Where the line with "- Buffers: yt1, yt2, yt3 become ylow and y7." appears below, start writing out lines exactly, and finish with the line with "4. The loop", which is included; write out nothing else.
>>>>
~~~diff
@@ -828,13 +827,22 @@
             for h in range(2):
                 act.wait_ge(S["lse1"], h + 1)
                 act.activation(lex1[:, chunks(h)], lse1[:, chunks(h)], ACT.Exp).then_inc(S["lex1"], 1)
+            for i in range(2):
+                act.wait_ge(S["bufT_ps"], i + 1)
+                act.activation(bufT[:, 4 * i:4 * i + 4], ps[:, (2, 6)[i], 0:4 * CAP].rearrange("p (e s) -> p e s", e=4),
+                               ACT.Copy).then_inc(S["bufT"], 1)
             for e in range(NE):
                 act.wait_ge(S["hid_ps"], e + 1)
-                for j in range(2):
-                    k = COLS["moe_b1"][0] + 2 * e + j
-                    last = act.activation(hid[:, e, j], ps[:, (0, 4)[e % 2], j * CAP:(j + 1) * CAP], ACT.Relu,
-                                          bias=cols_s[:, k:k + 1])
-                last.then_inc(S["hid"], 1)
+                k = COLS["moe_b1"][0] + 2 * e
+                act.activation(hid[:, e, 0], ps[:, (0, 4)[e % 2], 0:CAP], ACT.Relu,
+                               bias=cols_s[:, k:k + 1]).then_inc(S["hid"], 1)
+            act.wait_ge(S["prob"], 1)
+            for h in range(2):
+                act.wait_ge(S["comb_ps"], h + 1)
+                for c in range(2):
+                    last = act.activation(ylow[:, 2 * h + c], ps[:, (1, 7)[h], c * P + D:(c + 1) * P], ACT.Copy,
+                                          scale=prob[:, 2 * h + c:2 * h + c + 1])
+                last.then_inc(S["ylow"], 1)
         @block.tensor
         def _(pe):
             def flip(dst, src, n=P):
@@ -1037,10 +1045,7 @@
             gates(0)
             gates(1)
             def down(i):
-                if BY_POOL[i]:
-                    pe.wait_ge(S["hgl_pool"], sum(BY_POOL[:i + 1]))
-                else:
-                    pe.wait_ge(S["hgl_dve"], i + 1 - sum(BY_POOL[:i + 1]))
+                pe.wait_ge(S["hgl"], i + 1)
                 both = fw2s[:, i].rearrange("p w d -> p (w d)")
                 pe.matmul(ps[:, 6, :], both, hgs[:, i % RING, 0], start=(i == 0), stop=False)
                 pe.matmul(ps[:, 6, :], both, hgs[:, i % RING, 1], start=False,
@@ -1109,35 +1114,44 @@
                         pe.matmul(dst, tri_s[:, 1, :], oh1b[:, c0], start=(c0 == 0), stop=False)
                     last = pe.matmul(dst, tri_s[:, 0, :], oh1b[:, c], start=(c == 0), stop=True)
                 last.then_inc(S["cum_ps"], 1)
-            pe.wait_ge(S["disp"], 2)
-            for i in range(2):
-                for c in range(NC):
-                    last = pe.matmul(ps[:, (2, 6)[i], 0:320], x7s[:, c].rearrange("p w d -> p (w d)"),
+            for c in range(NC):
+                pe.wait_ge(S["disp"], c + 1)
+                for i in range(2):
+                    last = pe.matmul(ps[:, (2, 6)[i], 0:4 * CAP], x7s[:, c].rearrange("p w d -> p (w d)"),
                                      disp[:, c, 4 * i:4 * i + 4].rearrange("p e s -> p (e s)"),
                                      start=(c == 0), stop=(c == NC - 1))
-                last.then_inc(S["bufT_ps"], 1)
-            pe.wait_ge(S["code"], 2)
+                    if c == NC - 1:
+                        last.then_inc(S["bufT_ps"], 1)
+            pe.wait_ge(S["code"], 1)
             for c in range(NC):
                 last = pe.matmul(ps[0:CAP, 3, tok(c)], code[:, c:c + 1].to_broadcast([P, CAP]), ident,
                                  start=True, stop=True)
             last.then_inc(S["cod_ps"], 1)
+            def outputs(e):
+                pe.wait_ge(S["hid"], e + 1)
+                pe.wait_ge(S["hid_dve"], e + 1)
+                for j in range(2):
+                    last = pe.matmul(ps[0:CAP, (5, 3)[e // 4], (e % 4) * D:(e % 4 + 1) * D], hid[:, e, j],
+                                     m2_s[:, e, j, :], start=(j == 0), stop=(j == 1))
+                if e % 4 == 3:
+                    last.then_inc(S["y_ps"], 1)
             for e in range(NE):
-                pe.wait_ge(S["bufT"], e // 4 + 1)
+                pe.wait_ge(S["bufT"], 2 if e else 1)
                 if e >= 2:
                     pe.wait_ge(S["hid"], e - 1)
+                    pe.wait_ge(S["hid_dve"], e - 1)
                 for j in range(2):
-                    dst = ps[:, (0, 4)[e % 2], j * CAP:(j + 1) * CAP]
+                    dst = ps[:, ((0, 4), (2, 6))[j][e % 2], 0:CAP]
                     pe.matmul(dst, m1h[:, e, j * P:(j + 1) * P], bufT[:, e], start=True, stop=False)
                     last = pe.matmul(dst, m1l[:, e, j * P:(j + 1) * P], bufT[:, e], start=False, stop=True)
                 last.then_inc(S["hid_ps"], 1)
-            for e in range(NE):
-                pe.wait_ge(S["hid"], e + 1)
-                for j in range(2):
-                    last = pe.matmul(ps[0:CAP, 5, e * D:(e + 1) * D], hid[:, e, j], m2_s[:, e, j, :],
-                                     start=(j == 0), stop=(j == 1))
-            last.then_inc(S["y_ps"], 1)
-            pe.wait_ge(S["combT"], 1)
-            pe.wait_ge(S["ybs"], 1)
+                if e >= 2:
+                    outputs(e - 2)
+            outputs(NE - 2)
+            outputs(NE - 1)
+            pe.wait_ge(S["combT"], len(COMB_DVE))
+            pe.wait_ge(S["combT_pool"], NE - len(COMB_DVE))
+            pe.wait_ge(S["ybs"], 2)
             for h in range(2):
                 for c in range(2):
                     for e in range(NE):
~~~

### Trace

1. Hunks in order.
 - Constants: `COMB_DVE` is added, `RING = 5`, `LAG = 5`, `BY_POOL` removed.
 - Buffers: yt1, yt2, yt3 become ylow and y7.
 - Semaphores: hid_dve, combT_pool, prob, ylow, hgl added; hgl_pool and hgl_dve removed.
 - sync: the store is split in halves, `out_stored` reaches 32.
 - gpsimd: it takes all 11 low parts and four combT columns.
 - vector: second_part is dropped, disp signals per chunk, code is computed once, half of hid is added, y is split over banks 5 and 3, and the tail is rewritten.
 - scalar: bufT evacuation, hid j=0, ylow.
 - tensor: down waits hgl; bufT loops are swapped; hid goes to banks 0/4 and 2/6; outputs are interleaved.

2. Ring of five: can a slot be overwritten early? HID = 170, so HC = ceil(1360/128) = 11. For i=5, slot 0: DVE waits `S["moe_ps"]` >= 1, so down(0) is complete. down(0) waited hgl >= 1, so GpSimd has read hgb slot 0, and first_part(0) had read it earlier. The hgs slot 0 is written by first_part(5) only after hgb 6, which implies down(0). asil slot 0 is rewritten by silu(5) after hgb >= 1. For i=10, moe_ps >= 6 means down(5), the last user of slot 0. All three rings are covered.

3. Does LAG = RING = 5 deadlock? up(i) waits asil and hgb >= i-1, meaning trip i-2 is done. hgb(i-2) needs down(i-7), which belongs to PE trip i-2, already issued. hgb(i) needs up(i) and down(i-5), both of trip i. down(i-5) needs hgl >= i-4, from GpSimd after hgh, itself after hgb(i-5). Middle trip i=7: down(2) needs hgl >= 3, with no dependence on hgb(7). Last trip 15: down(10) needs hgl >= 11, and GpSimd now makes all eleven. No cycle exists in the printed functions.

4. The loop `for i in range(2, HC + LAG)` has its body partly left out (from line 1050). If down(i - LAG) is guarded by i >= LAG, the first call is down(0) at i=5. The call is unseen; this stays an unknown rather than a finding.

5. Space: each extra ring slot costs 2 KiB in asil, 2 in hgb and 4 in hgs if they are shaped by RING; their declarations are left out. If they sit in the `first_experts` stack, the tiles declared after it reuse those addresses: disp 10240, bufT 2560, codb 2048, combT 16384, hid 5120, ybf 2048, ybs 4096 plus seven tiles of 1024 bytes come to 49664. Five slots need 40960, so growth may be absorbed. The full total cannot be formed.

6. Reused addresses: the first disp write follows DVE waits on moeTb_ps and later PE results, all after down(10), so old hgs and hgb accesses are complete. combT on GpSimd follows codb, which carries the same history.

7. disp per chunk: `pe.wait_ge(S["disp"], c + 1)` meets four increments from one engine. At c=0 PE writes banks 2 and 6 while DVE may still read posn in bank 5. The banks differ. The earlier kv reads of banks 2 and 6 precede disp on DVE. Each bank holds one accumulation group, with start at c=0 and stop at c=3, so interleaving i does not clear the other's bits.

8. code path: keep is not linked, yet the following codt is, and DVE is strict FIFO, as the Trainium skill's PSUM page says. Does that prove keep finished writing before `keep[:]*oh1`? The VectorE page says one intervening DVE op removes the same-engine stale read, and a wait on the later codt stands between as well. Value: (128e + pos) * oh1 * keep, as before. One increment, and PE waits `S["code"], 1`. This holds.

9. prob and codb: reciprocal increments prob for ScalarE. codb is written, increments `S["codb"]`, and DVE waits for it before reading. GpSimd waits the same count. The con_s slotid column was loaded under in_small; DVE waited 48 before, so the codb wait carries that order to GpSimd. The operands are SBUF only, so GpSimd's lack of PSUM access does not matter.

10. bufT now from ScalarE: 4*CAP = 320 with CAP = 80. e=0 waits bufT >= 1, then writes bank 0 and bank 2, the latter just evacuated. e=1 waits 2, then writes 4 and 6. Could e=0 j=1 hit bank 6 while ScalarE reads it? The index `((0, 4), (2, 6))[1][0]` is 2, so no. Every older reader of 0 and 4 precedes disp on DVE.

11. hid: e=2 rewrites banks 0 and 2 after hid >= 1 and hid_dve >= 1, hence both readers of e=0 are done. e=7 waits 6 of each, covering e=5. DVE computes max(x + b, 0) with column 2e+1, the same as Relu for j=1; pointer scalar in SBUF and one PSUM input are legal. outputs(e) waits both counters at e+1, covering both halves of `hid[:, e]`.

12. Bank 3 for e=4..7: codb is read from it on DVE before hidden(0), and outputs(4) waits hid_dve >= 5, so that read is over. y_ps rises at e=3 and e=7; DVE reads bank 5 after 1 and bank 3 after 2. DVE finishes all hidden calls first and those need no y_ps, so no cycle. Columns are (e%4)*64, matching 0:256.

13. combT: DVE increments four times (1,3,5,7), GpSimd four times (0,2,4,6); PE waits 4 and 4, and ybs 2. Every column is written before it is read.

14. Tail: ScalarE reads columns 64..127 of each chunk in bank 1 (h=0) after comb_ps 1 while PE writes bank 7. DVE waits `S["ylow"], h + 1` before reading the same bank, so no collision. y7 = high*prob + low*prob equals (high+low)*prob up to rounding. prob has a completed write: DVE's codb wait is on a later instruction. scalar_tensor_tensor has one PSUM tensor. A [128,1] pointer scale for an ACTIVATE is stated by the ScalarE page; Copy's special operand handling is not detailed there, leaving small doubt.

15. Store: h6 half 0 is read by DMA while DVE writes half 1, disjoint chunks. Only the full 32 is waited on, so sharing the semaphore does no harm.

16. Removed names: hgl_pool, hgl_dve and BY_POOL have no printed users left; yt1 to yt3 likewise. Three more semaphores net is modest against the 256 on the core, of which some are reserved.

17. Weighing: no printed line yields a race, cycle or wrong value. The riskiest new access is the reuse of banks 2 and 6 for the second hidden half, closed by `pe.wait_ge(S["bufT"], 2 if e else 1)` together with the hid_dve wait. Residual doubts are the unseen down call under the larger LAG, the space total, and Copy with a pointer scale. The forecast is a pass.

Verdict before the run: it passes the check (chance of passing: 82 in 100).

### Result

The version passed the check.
<<<<
- _WRITTEN RESPONSE_
 - Buffers: yt1, yt2, yt3 become ylow and y7.
 - Semaphores: hid_dve, combT_pool, prob, ylow, hgl added; hgl_pool and hgl_dve removed.
 - sync: the store is split in halves, `out_stored` reaches 32.
 - gpsimd: it takes all 11 low parts and four combT columns.
 - vector: second_part is dropped, disp signals per chunk, code is computed once, half of hid is added, y is split over banks 5 and 3, and the tail is rewritten.
 - scalar: bufT evacuation, hid j=0, ylow.
 - tensor: down waits hgl; bufT loops are swapped; hid goes to banks 0/4 and 2/6; outputs are interleaved.

2. Ring of five: can a slot be overwritten early? HID = 170, so HC = ceil(1360/128) = 11. For i=5, slot 0: DVE waits `S["moe_ps"]` >= 1, so down(0) is complete. down(0) waited hgl >= 1, so GpSimd has read hgb slot 0, and first_part(0) had read it earlier. The hgs slot 0 is written by first_part(5) only after hgb 6, which implies down(0). asil slot 0 is rewritten by silu(5) after hgb >= 1. For i=10, moe_ps >= 6 means down(5), the last user of slot 0. All three rings are covered.

3. Does LAG = RING = 5 deadlock? up(i) waits asil and hgb >= i-1, meaning trip i-2 is done. hgb(i-2) needs down(i-7), which belongs to PE trip i-2, already issued. hgb(i) needs up(i) and down(i-5), both of trip i. down(i-5) needs hgl >= i-4, from GpSimd after hgh, itself after hgb(i-5). Middle trip i=7: down(2) needs hgl >= 3, with no dependence on hgb(7). Last trip 15: down(10) needs hgl >= 11, and GpSimd now makes all eleven. No cycle exists in the printed functions.

4. The loop `for i in range(2, HC + LAG)` has its body partly left out (from line 1050). If down(i - LAG) is guarded by i >= LAG, the first call is down(0) at i=5. The call is unseen; this stays an unknown rather than a finding.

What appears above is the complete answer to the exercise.